Above the $X$ is a random vector. Below, we will use the experimental plan $X$ define as $\begin{pmatrix} X_1^\top \\ X_2^\top \\ X_3^\top \end{pmatrix}$

note

The associated model is given by $\mathcal M=(\mathbb R, \mathcal B(\mathbb R), \mathcal P = \mathcal N(X\beta, \sigma^2 I_n)_{(\beta, \sigma^2)\in \mathbb R^p \times \mathbb R^*_+})$ .

Identifiable

The model is identifiable iff $X$ is full rank or $Ker(X)={0}$ or $X$ injective or columns of $X$ independent.

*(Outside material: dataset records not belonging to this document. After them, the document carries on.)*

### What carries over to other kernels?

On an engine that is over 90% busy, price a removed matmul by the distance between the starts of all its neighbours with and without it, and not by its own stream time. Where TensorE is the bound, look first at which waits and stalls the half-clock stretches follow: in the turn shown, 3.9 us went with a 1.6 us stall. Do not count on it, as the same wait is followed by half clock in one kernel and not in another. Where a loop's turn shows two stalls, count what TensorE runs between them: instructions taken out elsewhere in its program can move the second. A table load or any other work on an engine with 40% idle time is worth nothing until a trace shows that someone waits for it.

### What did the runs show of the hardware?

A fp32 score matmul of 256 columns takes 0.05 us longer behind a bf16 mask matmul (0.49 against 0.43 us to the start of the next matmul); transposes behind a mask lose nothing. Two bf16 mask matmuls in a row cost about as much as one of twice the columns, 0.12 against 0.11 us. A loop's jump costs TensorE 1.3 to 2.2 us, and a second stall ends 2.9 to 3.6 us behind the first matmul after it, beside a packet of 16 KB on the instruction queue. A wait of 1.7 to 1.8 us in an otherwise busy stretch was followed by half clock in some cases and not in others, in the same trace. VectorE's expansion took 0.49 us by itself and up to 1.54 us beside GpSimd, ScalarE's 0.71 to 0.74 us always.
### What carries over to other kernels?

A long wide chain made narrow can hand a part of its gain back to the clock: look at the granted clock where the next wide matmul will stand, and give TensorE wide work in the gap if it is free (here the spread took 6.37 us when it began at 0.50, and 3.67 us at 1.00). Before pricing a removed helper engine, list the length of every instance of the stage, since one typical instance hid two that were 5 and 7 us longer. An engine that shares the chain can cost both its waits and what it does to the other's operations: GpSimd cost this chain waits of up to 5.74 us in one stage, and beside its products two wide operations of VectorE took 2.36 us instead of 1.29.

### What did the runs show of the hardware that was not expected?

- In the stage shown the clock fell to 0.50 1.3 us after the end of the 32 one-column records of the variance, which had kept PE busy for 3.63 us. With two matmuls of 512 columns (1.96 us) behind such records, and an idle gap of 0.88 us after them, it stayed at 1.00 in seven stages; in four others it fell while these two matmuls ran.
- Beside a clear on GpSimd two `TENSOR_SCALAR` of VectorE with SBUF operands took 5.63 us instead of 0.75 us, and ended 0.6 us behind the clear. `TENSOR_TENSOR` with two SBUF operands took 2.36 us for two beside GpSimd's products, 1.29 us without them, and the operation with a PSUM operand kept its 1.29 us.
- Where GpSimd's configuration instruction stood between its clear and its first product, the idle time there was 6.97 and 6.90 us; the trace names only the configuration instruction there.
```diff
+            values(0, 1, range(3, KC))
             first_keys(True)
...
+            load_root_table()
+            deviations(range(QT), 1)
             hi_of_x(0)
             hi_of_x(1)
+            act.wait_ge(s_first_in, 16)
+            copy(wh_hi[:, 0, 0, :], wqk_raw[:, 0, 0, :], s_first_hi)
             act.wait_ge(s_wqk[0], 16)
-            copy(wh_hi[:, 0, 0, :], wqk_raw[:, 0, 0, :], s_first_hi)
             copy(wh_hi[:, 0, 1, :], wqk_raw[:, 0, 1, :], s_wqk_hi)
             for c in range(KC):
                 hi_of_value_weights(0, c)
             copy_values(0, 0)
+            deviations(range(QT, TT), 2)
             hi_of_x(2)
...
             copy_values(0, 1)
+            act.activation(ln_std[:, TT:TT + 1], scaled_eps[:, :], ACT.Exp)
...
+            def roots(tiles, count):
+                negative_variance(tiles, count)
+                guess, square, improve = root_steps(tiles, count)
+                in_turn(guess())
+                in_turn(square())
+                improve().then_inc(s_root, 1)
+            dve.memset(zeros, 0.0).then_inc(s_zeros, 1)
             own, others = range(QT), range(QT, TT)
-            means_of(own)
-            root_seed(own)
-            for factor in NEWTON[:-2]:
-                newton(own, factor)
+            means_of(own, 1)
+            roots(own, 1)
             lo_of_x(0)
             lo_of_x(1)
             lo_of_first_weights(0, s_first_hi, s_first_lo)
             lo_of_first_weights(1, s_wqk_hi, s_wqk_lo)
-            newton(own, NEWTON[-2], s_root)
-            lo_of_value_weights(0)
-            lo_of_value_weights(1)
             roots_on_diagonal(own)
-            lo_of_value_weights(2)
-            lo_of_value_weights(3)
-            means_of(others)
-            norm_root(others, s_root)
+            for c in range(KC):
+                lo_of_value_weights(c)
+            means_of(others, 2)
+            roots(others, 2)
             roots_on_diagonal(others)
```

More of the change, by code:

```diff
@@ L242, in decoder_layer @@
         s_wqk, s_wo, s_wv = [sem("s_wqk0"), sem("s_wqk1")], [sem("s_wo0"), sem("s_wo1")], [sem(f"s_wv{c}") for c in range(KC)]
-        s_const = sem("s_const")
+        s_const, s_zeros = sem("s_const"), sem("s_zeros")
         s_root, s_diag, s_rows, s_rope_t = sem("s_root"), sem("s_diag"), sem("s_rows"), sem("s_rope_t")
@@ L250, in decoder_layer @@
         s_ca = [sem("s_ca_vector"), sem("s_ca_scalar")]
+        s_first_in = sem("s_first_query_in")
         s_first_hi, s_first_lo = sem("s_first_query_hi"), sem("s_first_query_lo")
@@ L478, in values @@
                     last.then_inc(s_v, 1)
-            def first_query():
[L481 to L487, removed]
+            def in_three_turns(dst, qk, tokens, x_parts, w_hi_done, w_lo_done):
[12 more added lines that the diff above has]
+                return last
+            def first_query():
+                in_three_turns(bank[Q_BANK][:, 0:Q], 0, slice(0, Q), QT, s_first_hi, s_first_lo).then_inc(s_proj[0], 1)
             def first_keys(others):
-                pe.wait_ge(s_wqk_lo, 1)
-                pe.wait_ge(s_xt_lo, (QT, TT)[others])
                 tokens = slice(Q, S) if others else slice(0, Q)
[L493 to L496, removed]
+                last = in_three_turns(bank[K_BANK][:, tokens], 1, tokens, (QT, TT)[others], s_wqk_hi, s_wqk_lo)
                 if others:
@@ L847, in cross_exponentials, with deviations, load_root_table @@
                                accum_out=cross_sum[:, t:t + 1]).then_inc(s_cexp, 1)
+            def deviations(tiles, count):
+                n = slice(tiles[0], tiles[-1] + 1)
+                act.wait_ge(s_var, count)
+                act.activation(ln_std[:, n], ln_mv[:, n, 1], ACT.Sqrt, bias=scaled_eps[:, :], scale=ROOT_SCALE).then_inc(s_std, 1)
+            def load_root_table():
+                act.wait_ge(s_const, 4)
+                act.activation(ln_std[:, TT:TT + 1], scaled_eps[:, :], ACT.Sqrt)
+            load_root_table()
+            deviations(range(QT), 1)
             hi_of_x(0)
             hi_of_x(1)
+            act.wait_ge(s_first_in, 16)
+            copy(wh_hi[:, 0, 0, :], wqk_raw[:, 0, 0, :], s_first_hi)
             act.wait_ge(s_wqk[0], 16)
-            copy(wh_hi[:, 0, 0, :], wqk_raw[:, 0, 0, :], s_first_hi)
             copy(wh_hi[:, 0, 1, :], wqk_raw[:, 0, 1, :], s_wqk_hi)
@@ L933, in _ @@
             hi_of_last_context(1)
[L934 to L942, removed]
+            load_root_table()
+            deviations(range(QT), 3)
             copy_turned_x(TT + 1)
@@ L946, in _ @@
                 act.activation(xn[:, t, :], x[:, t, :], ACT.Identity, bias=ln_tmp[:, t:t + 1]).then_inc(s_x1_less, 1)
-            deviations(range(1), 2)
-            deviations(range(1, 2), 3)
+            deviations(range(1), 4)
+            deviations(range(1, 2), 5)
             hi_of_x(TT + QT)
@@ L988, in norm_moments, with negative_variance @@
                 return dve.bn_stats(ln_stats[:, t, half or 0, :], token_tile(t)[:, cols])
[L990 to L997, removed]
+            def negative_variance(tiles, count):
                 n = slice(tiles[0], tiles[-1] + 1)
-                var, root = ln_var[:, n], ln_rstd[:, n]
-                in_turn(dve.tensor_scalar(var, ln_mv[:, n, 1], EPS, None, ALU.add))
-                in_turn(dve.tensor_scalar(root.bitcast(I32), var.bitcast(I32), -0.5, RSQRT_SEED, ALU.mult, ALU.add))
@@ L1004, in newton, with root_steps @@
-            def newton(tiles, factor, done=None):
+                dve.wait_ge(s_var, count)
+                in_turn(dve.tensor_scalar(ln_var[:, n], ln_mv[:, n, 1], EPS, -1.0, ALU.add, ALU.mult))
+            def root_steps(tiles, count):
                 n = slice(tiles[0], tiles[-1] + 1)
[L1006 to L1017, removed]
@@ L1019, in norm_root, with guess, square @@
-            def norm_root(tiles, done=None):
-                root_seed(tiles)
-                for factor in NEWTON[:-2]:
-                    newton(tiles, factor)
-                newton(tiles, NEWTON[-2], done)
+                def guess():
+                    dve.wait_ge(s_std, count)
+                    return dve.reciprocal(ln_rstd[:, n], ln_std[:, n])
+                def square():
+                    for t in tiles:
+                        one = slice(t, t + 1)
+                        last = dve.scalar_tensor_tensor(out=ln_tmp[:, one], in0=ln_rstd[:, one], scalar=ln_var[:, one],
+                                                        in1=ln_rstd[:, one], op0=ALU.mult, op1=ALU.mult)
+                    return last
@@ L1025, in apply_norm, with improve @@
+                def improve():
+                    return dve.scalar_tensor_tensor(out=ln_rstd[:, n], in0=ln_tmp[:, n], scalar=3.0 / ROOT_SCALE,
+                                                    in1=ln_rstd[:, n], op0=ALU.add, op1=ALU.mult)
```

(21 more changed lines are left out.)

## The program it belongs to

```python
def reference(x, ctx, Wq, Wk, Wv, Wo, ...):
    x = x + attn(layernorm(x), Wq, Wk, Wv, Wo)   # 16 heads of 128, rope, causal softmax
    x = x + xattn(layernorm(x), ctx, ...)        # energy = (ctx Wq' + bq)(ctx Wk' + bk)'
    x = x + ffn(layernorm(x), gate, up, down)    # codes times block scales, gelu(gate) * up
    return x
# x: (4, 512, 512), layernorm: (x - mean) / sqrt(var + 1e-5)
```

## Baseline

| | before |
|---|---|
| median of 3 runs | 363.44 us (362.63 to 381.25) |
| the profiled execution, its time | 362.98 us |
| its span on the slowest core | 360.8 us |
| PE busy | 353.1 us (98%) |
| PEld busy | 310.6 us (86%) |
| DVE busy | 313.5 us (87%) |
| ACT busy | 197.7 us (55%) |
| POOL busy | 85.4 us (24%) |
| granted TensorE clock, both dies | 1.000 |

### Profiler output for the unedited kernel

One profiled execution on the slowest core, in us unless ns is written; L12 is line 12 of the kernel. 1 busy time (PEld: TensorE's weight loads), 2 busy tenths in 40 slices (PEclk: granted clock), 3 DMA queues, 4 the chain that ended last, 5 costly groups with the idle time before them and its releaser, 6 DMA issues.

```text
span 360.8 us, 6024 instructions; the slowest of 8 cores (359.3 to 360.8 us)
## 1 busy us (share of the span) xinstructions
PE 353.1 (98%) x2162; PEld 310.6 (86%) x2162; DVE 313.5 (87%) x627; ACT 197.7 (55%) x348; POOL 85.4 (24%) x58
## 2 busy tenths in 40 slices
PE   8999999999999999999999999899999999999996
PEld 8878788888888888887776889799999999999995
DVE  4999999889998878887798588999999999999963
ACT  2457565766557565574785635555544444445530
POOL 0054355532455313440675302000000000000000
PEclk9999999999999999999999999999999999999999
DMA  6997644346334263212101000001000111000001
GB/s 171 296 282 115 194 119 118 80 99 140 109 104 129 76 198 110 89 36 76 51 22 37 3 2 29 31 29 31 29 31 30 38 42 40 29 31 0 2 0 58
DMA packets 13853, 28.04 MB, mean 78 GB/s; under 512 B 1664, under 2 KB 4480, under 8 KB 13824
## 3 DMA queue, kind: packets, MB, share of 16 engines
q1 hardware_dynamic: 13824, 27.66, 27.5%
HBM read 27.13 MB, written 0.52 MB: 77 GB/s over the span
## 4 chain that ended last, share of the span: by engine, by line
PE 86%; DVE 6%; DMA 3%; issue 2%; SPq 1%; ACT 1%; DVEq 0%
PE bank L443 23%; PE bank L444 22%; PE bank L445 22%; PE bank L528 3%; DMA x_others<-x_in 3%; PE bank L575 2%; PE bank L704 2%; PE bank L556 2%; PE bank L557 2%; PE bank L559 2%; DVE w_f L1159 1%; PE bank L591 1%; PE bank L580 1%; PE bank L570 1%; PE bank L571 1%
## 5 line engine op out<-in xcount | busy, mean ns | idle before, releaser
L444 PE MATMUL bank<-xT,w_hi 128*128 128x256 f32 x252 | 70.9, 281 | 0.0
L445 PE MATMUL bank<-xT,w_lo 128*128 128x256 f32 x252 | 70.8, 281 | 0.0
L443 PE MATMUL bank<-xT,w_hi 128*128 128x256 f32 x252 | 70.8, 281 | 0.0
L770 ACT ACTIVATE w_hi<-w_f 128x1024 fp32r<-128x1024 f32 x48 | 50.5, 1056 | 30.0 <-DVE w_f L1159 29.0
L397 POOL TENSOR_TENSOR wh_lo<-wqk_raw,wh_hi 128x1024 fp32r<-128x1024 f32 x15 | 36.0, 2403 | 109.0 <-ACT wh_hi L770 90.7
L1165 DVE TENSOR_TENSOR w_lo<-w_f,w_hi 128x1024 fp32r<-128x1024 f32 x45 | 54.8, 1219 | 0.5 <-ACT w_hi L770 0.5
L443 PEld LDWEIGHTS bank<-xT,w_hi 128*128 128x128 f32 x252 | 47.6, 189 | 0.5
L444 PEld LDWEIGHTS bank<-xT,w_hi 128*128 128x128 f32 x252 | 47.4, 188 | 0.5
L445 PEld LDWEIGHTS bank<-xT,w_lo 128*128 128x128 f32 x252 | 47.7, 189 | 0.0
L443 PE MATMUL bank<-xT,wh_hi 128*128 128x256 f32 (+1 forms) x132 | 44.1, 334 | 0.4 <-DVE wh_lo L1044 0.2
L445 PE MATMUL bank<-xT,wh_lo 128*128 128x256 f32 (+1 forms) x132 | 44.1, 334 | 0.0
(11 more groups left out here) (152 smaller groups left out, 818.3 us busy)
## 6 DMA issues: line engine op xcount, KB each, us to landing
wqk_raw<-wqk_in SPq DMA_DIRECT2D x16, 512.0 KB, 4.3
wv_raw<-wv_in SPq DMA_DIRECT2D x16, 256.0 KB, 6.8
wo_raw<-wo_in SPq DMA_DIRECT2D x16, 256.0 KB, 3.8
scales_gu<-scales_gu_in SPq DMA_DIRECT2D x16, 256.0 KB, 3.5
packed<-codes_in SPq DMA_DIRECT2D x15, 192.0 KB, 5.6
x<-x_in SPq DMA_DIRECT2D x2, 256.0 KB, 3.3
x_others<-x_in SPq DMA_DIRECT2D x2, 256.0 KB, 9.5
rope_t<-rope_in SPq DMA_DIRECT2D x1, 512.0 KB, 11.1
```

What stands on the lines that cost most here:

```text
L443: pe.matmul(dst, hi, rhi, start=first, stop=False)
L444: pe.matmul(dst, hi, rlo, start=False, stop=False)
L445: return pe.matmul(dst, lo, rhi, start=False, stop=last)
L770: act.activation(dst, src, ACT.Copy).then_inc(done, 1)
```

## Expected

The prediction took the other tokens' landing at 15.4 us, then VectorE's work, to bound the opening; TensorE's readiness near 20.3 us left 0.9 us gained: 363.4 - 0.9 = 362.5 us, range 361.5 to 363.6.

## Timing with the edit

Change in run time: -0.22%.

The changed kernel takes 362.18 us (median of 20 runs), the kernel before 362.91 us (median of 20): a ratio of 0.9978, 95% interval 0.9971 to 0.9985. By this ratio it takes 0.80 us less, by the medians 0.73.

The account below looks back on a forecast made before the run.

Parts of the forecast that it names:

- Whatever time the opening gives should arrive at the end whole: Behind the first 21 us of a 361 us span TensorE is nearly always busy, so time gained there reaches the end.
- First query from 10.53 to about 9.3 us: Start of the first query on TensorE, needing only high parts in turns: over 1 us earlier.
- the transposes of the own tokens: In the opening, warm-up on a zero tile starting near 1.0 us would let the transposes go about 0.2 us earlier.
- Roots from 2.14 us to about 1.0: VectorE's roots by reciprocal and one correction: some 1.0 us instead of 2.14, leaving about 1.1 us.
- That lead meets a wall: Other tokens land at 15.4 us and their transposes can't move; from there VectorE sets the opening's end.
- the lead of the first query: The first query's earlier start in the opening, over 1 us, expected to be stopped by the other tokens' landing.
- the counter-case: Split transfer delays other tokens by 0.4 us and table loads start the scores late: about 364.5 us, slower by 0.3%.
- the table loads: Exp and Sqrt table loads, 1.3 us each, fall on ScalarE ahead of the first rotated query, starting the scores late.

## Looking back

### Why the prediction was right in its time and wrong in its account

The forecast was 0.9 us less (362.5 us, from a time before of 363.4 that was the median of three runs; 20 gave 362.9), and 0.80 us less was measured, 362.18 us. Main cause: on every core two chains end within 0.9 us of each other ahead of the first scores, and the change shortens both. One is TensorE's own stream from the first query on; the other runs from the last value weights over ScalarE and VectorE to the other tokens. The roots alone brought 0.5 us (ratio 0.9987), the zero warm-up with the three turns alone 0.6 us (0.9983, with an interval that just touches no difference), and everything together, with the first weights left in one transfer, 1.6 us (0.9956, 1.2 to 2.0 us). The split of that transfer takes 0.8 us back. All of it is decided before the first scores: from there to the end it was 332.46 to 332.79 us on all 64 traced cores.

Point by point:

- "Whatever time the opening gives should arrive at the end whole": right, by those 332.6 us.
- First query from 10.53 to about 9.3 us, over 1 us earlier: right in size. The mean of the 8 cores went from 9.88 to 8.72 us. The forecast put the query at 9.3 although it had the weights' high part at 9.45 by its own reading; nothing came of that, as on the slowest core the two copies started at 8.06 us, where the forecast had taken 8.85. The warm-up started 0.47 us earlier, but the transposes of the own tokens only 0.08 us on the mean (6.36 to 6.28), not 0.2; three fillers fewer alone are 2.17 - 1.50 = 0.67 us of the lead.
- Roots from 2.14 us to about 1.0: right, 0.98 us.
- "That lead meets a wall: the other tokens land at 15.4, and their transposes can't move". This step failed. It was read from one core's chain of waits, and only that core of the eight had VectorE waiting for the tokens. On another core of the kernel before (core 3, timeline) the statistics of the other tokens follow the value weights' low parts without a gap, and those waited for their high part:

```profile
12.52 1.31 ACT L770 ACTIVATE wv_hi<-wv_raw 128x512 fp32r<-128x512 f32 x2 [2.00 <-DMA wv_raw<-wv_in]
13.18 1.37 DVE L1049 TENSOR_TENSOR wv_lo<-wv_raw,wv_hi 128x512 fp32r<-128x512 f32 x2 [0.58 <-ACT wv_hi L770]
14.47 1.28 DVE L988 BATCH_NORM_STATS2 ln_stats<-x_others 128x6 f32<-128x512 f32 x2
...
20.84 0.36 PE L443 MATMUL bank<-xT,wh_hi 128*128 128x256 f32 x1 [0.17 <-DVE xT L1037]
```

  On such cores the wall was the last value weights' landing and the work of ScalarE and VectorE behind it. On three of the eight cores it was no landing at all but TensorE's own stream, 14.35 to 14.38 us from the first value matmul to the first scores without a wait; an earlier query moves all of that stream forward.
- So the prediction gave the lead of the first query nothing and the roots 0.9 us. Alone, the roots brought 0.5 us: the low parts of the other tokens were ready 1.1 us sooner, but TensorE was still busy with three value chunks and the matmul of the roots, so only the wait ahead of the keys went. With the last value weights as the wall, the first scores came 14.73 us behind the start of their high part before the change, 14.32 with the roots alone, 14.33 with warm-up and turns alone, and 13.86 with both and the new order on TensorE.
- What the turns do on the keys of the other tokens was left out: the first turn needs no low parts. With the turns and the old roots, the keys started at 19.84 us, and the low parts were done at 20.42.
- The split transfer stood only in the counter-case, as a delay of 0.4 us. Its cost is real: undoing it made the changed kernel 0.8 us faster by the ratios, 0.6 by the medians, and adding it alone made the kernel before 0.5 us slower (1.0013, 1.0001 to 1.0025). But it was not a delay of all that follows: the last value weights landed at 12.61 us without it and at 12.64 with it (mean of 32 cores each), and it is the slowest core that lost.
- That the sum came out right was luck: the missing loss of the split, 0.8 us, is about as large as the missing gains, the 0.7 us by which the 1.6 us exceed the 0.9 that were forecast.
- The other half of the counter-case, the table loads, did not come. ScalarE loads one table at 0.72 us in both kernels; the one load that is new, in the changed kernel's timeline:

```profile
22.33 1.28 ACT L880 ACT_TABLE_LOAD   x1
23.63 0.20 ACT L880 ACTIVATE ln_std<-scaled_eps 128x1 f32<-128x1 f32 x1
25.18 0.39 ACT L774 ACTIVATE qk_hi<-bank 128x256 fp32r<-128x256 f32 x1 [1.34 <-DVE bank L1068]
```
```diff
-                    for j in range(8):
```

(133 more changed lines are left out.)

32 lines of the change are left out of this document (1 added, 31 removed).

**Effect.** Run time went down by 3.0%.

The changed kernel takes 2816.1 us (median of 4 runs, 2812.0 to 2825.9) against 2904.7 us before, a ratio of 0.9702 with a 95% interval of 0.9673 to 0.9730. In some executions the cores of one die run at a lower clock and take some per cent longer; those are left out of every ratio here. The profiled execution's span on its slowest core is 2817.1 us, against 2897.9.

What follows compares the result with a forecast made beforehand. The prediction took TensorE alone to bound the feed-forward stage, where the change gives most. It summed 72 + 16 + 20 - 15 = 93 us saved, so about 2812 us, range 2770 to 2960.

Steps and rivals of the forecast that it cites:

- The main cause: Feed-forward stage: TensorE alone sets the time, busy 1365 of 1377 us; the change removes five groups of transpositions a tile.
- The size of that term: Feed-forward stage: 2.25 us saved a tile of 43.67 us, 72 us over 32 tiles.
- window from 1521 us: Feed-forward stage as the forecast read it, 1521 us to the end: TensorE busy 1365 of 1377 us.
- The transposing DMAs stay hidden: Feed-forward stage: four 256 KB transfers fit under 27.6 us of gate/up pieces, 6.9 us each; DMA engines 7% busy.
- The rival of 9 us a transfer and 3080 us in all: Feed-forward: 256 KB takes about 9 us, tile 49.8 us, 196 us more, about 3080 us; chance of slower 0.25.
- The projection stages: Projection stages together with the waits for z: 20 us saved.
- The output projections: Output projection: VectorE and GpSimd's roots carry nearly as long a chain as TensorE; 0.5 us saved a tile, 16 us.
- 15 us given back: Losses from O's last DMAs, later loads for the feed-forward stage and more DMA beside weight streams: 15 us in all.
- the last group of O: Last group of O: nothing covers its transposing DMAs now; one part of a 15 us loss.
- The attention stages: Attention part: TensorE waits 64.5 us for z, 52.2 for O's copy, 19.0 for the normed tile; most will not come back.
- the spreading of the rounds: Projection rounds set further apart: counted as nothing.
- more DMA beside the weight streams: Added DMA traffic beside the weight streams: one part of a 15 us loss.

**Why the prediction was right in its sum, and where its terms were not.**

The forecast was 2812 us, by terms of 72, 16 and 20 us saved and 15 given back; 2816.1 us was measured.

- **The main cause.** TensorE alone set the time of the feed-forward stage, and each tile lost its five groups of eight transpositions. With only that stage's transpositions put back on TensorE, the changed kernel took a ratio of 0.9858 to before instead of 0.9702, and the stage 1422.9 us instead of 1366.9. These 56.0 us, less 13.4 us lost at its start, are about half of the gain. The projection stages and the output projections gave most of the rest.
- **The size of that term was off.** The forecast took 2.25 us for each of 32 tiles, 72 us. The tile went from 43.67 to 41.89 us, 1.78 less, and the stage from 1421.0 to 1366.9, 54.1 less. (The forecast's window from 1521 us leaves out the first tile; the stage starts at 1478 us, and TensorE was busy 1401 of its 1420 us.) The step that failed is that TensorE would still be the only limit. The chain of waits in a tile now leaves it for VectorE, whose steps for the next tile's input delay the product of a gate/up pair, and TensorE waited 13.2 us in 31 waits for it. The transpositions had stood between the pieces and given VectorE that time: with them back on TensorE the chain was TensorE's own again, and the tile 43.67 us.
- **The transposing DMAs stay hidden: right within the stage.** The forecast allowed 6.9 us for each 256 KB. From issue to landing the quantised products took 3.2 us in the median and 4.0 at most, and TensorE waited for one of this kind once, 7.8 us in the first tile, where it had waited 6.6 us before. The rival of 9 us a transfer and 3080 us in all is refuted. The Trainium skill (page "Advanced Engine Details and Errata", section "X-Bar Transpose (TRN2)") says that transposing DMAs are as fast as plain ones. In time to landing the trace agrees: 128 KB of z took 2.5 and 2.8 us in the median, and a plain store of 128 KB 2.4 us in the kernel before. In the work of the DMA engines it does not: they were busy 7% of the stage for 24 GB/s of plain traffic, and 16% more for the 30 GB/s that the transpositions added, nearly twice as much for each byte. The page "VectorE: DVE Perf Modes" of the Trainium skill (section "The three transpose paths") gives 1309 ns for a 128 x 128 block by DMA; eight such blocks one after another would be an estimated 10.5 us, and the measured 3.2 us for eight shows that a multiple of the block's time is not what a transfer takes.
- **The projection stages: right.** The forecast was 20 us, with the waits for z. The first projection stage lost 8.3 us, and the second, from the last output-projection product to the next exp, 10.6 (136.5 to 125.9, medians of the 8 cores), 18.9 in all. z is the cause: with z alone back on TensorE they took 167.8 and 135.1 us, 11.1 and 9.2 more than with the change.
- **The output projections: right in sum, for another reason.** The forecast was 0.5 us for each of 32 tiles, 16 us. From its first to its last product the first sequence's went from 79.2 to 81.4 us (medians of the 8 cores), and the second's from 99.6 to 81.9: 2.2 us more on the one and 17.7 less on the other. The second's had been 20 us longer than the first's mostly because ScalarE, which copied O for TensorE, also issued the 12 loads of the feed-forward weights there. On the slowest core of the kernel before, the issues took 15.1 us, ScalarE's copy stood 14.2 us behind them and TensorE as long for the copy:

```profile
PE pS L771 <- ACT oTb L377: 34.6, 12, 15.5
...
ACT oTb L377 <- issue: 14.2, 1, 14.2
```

When to do a linear regression ? For each couple of variables do a scatter plot and if you see a linear correlation with the target for a lot of features, bingo ! Be careful, if two features are "strongly" correlate you can drop one.

Intercept

We can add a feature equal to $1$ for each data because, for now, the line go through the origin. With the intercept we add a new estimator $\beta_0$ that represent the height at the origin of the line.

Tips

Normalize the features is not mandatory but it can be interesting if you want to compare the elements of $\beta$ . It can also help for numerical stabilization.

Estimation

You have two way to estimate $\theta$ : from residual sum of squares or from likelihood. They both have the same estimator of $\beta$ and two equivalent estimator of $\sigma^2$ . Keep in mind that the first one is for linear regression and the second need the gaussian supposition.

Residual sum of squares

Residual sum of squares is the empirical risk define as $RSS(h):=\sum_i(Y_i-h(X_i))^2=||Y-h(X)||^2_2=||Y-X\beta||^2_2$

We want to find the learning rule $\hat h(X)=X\hat\beta$ that minimize this risk $RSS$ .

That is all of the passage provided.